### ACTIVITY
With both ends included, transcribe exactly the records below from their first line to the line that contains "self.kind = next(self.g)".

═════ MATERIAL SHOWN ═════

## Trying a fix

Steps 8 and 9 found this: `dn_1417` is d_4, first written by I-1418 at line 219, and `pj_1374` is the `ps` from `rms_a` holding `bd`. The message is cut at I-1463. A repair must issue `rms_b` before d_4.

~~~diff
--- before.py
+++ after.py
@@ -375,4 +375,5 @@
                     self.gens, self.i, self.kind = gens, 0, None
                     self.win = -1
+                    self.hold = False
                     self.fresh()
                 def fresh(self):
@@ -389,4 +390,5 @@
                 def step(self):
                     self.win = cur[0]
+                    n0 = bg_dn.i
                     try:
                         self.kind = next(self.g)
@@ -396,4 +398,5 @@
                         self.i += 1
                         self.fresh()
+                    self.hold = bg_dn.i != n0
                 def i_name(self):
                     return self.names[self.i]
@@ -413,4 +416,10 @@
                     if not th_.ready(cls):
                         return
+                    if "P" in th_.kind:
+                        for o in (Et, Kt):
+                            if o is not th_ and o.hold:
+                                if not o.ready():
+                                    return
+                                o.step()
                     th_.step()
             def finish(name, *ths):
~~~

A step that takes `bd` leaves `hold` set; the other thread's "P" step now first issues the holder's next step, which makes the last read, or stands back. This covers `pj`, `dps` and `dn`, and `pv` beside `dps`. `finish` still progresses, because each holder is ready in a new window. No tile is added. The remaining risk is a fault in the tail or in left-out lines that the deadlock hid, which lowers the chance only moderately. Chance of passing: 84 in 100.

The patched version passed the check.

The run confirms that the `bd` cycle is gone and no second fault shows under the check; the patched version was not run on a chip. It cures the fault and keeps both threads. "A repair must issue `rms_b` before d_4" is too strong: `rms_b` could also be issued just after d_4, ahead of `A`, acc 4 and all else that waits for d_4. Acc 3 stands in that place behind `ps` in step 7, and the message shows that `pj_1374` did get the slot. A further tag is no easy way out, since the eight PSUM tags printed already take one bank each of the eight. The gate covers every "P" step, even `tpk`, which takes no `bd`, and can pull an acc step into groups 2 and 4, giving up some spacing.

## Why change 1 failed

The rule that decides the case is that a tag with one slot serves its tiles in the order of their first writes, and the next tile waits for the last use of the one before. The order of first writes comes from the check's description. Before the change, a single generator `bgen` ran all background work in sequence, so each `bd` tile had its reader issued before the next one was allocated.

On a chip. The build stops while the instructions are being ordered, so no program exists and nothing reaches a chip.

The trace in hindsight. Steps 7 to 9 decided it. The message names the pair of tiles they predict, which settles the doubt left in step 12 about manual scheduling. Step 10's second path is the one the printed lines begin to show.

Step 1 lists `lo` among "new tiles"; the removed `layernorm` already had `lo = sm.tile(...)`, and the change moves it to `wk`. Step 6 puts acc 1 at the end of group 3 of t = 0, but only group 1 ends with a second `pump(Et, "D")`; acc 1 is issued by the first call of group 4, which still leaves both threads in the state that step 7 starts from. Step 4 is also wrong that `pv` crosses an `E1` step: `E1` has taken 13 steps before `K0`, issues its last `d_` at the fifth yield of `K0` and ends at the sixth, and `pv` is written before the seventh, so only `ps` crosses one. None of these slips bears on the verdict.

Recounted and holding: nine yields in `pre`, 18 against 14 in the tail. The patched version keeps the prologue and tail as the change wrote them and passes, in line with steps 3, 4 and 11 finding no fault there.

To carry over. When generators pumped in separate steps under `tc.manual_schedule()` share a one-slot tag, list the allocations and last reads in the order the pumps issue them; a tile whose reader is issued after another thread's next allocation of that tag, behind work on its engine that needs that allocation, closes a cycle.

═════

### RESPONSE TO THE EXERCISE
## Trying a fix

Steps 8 and 9 found this: `dn_1417` is d_4, first written by I-1418 at line 219, and `pj_1374` is the `ps` from `rms_a` holding `bd`. The message is cut at I-1463. A repair must issue `rms_b` before d_4.

~~~diff
--- before.py
+++ after.py
@@ -375,4 +375,5 @@
                     self.gens, self.i, self.kind = gens, 0, None
                     self.win = -1
+                    self.hold = False
                     self.fresh()
                 def fresh(self):
@@ -389,4 +390,5 @@
                 def step(self):
                     self.win = cur[0]
+                    n0 = bg_dn.i
                     try:
                         self.kind = next(self.g)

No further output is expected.